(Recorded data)

= Beginning of Section =

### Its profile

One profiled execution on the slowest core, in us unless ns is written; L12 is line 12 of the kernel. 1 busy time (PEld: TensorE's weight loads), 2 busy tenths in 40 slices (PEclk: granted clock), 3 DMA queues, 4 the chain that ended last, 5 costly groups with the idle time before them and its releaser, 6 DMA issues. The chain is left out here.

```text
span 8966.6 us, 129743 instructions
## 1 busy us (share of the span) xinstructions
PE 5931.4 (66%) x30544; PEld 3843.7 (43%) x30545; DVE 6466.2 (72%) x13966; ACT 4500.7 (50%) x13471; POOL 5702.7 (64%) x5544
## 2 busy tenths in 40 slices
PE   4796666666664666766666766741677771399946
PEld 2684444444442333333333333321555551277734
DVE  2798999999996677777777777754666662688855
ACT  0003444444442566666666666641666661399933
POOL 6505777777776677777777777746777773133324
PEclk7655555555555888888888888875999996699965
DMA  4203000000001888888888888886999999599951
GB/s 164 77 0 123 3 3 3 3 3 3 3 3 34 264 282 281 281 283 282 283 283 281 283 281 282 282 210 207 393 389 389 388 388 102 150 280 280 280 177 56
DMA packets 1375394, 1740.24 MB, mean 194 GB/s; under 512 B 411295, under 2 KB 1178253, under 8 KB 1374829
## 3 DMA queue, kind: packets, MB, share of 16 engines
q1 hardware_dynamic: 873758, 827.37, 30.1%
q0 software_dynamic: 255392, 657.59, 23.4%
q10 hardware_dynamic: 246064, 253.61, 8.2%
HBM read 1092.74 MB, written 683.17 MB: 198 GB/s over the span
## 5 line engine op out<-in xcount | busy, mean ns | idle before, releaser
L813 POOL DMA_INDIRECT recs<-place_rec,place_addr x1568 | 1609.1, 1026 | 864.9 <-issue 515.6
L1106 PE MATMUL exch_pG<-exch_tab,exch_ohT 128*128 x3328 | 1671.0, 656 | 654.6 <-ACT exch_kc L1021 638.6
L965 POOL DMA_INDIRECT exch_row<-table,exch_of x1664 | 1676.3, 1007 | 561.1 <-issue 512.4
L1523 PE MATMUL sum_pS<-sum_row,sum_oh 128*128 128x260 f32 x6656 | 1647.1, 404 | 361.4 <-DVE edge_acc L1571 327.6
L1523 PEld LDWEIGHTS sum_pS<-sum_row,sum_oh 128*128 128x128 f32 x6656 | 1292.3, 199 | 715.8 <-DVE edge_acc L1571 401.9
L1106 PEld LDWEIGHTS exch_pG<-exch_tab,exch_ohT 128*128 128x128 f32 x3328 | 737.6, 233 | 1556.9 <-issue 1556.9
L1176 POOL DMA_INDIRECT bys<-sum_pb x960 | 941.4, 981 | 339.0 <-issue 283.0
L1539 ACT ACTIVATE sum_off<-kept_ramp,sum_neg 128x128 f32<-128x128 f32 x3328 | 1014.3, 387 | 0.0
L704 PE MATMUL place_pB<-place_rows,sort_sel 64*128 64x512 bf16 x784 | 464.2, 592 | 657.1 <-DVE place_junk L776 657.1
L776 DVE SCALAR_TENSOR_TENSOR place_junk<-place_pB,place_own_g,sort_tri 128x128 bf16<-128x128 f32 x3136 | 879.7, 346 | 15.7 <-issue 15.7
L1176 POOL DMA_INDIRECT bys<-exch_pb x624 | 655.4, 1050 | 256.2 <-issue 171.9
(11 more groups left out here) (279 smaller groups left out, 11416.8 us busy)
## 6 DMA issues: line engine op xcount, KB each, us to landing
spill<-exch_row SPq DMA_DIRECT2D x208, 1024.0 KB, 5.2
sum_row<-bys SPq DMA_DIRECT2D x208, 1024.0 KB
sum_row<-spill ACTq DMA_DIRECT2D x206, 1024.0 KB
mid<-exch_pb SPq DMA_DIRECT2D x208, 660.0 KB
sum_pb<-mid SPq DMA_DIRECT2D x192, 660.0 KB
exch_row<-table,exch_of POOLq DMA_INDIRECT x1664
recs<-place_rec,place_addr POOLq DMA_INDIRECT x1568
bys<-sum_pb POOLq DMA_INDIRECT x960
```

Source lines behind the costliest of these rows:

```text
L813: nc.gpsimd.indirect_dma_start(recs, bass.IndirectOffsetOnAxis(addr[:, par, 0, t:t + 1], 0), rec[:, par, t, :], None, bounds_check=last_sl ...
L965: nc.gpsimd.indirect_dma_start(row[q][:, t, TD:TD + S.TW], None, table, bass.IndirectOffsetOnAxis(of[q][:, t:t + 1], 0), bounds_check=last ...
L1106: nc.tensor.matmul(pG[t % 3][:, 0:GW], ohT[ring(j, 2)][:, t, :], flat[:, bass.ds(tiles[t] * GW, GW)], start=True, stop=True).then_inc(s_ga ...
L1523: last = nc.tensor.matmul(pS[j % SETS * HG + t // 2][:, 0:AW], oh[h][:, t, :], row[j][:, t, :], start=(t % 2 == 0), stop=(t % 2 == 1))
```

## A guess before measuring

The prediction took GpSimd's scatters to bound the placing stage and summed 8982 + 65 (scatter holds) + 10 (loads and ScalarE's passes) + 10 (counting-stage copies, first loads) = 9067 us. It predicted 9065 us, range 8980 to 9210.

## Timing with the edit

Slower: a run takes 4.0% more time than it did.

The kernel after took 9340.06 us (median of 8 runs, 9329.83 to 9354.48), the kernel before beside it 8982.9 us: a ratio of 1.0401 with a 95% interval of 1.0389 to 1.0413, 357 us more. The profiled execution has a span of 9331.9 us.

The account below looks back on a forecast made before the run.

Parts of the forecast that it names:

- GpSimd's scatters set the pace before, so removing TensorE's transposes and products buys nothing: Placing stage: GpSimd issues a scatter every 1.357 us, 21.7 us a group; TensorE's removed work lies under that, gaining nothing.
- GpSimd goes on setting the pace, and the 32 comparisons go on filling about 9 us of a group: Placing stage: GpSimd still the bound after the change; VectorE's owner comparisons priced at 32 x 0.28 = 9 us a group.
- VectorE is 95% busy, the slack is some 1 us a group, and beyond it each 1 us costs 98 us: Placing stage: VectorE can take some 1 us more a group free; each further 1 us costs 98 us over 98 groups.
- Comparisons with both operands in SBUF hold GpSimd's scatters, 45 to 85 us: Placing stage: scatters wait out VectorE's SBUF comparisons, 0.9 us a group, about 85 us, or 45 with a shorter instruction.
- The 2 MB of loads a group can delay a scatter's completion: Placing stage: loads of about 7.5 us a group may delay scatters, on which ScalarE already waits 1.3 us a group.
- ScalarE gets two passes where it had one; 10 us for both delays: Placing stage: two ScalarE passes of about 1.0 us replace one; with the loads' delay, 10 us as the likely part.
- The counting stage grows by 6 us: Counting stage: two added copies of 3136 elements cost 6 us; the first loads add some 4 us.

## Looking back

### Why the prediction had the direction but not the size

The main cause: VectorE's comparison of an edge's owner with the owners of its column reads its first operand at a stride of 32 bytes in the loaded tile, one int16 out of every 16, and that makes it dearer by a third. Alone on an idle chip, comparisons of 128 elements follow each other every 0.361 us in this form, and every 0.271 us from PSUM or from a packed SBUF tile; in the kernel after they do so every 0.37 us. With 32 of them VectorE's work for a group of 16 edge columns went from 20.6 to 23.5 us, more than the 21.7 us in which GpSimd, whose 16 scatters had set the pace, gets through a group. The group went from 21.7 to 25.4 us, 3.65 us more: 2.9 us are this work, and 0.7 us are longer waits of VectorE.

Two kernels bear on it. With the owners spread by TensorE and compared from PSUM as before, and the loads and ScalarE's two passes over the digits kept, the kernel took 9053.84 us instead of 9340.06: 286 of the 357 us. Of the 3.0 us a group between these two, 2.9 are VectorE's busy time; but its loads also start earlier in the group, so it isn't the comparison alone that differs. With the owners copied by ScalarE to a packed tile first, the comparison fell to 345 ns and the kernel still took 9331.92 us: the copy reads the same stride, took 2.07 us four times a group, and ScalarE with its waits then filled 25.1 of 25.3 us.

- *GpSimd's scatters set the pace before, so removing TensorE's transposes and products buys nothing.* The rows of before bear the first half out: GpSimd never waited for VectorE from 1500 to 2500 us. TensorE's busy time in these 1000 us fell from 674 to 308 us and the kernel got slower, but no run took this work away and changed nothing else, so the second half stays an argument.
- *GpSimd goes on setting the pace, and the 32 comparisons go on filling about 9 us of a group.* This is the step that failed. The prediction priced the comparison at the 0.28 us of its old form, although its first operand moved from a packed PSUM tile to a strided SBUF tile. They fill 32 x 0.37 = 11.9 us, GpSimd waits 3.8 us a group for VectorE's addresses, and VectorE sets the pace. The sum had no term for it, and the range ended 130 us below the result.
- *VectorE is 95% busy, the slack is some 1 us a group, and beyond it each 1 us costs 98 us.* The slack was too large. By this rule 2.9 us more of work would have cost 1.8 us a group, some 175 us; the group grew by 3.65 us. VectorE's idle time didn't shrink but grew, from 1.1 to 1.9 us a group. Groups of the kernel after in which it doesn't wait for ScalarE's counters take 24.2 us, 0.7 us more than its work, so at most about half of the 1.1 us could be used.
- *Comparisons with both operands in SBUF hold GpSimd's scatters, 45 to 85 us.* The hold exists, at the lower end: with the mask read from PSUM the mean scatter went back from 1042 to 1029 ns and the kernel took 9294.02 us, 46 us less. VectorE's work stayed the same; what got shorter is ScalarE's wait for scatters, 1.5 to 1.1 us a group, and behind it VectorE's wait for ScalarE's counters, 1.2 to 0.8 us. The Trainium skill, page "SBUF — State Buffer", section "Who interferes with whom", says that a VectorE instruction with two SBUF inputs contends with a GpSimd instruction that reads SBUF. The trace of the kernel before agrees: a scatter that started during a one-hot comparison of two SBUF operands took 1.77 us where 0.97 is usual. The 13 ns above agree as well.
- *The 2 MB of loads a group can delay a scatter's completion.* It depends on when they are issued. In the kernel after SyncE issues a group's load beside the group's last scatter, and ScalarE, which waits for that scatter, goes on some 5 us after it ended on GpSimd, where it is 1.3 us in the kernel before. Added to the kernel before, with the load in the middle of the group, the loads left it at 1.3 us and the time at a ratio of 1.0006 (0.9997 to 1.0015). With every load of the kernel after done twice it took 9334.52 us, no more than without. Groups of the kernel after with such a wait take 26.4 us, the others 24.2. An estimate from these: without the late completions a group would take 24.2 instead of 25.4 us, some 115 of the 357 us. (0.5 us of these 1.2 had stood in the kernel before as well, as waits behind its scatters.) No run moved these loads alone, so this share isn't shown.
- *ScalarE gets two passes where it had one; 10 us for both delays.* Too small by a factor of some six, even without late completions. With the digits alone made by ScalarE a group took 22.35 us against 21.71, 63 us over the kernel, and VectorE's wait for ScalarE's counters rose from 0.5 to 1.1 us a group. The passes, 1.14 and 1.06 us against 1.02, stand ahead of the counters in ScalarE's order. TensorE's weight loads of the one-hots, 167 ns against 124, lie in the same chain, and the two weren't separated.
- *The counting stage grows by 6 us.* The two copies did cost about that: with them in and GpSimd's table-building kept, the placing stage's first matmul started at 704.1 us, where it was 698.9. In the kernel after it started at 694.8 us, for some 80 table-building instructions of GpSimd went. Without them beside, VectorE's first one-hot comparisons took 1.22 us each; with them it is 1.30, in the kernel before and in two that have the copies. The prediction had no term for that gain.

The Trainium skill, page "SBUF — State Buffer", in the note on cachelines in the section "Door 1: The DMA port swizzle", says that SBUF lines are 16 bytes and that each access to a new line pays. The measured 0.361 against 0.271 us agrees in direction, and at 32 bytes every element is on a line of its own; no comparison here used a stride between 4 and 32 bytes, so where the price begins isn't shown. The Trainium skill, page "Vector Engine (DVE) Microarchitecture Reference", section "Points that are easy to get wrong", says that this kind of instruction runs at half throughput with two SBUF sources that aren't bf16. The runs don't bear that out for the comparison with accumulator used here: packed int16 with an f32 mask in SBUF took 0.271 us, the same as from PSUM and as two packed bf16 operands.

= End of Section =

What this task involves: Every line from the line containing "Parts of the" through the line containing "- GpSimd's scatters" in the records above must be retyped exactly. Leave out the rest.

Response box:
Parts of the forecast that it names:

- GpSimd's scatters set the pace before, so removing TensorE's transposes and products buys nothing: Placing stage: GpSimd issues a scatter every 1.357 us, 21.7 us a group; TensorE's removed work lies under that, gaining nothing.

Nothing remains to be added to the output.